Des questionnements en Afrique de l’Ouest
Ces travaux interviennent dans un contexte où de nouvelles données du Kidney Disease Research Network montrent un risque élevé pour les populations ouest africaines. L’étude a porté sur 8 355 participants au Ghana et au Nigeria, dont 4 712 atteints d’une maladie rénale de gravité variable et 2 777 sans maladie rénale.
Les travaux ont confirmé que l’origine génétique sous-tend le risque accru de développer une maladie rénale chez les Africains noirs, quel que soit leur lieu de résidence. Ils établissent pour la première fois, un lien entre le gène APOL1 et la maladie rénale chronique en Afrique subsaharienne, rapportent les auteurs dans The Conversation.
Dans son étude à elle, Armelle Vigan s’intéresse à la faible observance thérapeutique biomédicale. Ces données montrent qu’il ne s’agit pas d’une négligence, mais parce que leurs parcours de soins sont éclatés entre médecine moderne, traditions et spiritualité. Elle a donc conduit une enquête qualitative auprès de patients, médecins, familles et responsables religieux.
Des trajectoires de soins plurielles
Au début, la plupart des malades suivent l’itinéraire médical classique. Elle s’exprime avec les soins au niveau du dispensaire et avec le système de référence, le patient atterri au CNHU de Cotonou, où sa trajectoire démarre au niveau du service des urgences. Une fois par le biais d’une série de bilan, la pathologie est confirmée avec l’implication du service de néphrologie, et à partir de ce moment, le patient interagit avec plusieurs autres.
À la clinique de néphrologie-hémodialyse de Cotonou, la prise en charge des patients se heurte à des obstacles dont les contraintes financières. Ces difficultés poussent certains à recourir à des soins alternatifs ou spirituels. Il existe, explique-t-elle, deux grands types de parcours thérapeutiques. Le parcours biomédical, celui des hôpitaux, des bilans et de la dialyse, encadré par des médecins spécialisés. Puis, le parcours traditionnel et spirituel, nourri de prières et de croyances autour du malheur et de la guérison divine.
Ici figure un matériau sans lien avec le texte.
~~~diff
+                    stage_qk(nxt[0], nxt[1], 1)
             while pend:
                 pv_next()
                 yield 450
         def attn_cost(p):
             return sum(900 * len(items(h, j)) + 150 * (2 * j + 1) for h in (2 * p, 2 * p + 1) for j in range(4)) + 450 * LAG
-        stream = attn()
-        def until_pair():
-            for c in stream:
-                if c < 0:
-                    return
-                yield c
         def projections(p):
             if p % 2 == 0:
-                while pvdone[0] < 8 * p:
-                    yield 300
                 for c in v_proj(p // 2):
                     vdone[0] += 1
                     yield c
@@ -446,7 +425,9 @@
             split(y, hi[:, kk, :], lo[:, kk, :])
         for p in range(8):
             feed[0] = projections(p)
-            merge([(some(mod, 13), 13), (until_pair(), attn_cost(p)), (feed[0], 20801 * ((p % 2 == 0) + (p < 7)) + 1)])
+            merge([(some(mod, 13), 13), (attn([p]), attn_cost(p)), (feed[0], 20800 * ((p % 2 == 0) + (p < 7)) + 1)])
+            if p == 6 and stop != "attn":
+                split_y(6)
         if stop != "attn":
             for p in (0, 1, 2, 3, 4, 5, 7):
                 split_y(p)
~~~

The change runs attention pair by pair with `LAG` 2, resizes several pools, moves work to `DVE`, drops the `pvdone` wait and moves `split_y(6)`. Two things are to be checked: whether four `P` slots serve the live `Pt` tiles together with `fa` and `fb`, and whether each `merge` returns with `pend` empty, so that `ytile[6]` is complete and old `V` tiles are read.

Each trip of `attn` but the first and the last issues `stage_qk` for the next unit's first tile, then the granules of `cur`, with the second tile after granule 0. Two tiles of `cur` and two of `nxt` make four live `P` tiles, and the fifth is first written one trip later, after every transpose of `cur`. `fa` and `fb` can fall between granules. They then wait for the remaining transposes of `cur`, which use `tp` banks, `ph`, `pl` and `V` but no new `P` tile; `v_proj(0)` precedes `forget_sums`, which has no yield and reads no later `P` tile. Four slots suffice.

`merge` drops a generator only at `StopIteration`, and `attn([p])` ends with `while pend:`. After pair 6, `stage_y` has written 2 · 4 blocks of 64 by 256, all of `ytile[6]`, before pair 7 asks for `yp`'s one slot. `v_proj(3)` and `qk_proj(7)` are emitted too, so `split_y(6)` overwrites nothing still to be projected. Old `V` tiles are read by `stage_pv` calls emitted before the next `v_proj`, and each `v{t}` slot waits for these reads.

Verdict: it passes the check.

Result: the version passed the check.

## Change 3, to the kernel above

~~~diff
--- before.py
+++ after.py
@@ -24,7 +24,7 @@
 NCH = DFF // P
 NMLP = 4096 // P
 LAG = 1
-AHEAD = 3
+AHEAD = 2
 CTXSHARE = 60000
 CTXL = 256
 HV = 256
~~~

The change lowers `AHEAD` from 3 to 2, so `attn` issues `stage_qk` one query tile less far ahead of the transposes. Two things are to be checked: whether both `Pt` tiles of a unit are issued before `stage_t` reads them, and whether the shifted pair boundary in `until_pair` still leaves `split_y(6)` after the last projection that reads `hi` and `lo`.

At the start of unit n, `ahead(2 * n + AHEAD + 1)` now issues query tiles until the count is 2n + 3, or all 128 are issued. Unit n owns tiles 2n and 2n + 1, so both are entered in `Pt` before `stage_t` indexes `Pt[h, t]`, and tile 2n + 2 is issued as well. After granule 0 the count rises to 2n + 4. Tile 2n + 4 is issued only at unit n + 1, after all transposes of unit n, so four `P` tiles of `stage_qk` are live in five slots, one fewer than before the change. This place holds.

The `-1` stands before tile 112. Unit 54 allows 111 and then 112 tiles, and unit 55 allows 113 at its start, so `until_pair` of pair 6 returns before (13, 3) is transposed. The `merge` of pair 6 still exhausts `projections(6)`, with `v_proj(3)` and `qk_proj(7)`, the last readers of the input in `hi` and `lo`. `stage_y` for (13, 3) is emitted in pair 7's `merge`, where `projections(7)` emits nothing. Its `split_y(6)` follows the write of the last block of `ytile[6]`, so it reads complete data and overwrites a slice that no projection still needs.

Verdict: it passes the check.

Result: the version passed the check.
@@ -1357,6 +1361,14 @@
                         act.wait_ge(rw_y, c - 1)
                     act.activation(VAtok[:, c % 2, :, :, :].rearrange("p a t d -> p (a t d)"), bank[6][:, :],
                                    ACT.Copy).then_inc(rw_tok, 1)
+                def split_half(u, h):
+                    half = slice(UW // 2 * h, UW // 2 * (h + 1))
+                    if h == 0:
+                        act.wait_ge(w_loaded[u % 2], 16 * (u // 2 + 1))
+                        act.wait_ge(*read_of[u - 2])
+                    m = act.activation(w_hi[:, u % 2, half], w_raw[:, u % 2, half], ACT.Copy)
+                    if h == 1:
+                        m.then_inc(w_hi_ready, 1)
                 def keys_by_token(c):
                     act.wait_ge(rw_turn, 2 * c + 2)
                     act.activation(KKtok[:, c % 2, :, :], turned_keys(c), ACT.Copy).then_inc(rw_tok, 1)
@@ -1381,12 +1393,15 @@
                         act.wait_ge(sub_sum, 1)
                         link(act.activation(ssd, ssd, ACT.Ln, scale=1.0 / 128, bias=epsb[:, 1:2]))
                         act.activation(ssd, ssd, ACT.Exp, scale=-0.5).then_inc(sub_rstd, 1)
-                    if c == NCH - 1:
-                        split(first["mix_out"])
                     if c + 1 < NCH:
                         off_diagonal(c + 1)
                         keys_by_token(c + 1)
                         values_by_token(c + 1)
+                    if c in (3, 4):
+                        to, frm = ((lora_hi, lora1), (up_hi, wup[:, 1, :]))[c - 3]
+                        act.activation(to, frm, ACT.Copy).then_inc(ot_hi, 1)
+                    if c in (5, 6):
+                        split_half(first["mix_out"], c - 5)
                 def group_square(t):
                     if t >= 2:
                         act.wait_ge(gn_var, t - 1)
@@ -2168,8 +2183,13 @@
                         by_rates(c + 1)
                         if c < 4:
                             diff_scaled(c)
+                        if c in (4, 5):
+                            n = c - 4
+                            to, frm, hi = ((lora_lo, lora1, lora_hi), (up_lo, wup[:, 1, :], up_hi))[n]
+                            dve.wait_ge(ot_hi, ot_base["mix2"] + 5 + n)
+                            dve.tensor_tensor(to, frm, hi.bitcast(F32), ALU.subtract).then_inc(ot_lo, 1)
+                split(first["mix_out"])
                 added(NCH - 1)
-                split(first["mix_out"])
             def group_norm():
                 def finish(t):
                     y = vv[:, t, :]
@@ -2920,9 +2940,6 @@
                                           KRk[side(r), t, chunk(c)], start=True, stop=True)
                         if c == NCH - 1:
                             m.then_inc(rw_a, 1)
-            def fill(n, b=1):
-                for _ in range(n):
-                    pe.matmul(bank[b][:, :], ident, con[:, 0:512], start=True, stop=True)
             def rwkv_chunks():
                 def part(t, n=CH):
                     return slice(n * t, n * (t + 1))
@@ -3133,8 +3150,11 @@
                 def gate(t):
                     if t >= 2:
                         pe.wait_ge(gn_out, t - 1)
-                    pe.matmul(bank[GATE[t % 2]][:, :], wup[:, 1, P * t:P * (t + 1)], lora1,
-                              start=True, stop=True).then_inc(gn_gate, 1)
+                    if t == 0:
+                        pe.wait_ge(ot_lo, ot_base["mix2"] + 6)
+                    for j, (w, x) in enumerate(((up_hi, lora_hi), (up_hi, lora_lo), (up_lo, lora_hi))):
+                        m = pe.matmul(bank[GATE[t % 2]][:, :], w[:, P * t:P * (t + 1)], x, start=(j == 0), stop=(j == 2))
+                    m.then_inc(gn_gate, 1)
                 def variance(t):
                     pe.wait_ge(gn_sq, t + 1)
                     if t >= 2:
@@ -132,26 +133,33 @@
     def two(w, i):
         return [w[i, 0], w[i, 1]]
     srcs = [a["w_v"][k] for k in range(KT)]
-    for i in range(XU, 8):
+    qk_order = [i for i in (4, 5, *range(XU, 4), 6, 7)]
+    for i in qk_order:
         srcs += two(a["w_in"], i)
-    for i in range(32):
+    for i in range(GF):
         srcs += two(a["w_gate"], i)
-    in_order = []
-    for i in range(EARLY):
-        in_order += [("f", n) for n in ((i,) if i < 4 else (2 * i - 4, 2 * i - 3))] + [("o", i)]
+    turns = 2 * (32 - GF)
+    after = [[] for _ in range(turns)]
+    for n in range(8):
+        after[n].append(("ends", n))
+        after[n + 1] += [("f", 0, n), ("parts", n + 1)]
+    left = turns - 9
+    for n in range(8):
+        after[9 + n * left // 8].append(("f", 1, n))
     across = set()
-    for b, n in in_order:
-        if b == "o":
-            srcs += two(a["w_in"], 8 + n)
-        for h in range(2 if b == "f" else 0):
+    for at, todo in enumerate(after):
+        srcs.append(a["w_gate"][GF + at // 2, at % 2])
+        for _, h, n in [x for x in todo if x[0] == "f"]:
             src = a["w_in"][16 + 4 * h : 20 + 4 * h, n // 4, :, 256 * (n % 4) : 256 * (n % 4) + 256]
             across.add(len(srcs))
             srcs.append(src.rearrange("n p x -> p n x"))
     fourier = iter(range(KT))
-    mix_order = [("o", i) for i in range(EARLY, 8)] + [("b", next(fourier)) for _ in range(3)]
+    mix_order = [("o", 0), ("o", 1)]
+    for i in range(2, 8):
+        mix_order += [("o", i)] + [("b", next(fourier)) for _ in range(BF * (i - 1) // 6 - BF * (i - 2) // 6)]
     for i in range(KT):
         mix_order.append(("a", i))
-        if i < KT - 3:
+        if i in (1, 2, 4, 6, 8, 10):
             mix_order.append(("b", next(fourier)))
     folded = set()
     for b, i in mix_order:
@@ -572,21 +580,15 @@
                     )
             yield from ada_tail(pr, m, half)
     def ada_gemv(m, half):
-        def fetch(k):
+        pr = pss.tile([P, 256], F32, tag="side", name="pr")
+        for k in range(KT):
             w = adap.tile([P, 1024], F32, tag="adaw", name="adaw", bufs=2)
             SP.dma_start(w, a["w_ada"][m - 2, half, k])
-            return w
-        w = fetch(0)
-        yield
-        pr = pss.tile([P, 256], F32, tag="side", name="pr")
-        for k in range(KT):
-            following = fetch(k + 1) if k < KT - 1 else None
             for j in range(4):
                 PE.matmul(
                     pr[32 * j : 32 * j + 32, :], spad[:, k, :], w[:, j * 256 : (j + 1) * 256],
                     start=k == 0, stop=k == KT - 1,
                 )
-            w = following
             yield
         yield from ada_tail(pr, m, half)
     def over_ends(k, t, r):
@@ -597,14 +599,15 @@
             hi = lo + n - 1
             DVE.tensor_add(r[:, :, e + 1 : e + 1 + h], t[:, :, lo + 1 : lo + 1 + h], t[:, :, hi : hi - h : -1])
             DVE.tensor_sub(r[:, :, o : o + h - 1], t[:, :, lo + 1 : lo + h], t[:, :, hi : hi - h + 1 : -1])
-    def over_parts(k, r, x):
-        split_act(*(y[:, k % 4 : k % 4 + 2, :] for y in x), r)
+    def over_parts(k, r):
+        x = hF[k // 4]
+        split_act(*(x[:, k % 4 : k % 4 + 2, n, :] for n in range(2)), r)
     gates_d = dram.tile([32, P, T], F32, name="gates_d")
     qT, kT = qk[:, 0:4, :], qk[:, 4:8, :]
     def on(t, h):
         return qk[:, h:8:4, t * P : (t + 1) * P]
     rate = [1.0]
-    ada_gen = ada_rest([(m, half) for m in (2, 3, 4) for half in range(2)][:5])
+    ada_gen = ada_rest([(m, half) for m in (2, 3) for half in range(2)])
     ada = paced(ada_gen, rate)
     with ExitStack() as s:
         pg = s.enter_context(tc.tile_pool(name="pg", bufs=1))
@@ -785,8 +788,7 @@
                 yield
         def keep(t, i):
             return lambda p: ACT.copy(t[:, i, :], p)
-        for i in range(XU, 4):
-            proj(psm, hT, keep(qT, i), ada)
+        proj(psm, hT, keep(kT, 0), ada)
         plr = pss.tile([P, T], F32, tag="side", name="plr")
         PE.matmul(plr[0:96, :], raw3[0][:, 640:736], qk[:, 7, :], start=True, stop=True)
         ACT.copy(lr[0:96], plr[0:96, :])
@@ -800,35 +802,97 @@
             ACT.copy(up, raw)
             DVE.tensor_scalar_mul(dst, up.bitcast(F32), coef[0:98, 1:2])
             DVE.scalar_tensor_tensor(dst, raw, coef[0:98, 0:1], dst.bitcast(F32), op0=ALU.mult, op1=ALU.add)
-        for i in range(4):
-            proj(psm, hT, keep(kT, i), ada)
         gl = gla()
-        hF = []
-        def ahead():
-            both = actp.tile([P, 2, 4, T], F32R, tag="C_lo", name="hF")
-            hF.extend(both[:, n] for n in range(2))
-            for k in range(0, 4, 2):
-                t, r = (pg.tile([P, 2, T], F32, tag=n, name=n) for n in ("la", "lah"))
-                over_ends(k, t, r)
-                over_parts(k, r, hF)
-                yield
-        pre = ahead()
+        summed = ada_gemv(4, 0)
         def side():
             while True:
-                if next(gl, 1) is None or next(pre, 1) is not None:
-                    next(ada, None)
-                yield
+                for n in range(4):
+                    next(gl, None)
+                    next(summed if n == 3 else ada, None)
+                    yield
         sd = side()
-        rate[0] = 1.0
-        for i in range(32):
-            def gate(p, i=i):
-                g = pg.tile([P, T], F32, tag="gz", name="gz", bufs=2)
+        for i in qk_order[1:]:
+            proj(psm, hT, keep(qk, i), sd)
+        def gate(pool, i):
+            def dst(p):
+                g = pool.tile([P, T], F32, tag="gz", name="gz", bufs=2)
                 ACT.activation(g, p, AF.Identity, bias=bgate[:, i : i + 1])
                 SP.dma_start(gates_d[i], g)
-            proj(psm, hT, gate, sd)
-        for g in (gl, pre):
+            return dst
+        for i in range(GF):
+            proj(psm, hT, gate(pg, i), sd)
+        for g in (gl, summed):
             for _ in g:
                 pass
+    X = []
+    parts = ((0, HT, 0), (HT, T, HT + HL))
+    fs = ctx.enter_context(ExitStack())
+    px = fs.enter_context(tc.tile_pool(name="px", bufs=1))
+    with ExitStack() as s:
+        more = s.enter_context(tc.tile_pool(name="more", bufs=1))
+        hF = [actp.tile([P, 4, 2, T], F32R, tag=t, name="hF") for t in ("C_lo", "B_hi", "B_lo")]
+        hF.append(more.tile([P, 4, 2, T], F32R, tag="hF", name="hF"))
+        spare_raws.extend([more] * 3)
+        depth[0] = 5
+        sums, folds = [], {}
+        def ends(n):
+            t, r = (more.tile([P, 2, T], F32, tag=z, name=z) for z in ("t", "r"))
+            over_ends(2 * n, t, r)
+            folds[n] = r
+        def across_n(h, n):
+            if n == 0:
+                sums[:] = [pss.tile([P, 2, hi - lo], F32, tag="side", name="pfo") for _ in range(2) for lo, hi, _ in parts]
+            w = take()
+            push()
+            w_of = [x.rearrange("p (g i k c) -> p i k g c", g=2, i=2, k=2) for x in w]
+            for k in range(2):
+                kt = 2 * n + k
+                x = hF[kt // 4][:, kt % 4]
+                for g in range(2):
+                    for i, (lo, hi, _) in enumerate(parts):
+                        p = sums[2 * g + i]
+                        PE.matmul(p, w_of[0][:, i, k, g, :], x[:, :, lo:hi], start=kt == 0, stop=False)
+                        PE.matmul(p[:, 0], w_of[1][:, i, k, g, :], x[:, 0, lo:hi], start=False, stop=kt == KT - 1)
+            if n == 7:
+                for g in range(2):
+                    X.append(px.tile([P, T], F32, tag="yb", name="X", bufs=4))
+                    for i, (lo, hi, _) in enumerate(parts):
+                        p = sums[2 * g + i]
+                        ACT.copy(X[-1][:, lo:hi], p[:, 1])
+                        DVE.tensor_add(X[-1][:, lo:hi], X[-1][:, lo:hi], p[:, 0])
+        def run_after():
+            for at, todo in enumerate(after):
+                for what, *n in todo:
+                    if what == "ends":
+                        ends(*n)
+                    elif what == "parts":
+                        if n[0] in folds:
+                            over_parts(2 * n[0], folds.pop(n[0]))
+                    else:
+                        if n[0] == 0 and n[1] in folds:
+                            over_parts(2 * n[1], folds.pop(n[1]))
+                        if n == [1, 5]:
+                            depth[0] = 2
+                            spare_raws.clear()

« Ces deux logiques ne s’opposent pas toujours, souligne la sociologue. Les patients naviguent entre elles selon leurs moyens, leurs valeurs et leur espérance. Ce n’est pas un refus de la médecine, mais une adaptation. Le patient compose avec plusieurs univers de sens, en fonction de sa compréhension de la maladie et de sa foi », souligne la chercheure.
L’Insuffisance rénale chronique, nommée localement adɔ ma hu zɔ̃n, qui signiefie “maladie qui empêche d’uriner ”, devient un espace de recomposition identitaire. Des associations de patients s’y mobilisent pour soutenir moralement les malades et sensibiliser le public. Pour certains, la clinique n’est plus seulement un lieu de soins, mais un espace de vie et de recomposition identitaire. Les témoignages recueillis. « Ma maladie m’a conduite à l’église de la Vision Divine. Là-bas, j’ai trouvé de la force. Les fidèles m’envoient des messages de prière. C’est ce qui me maintient. ».
Pour d’autres, la maladie est perçue comme une épreuve spirituelle, voire une conséquence du “destin”, de la sorcellerie ou d’une faute morale. Les objets de piété, les prières et les rituels coexistent avec les prescriptions médicales. « Chaque patient réinvente sa manière d’être au monde. Derrière la souffrance, il y a une force de vie que la science doit apprendre à écouter », note Dr Armelle Akouavi Vigan. La santé publique doit tenir compte de la culture des patients, sans quoi la confiance entre soignants et patients se trouve fragilisée.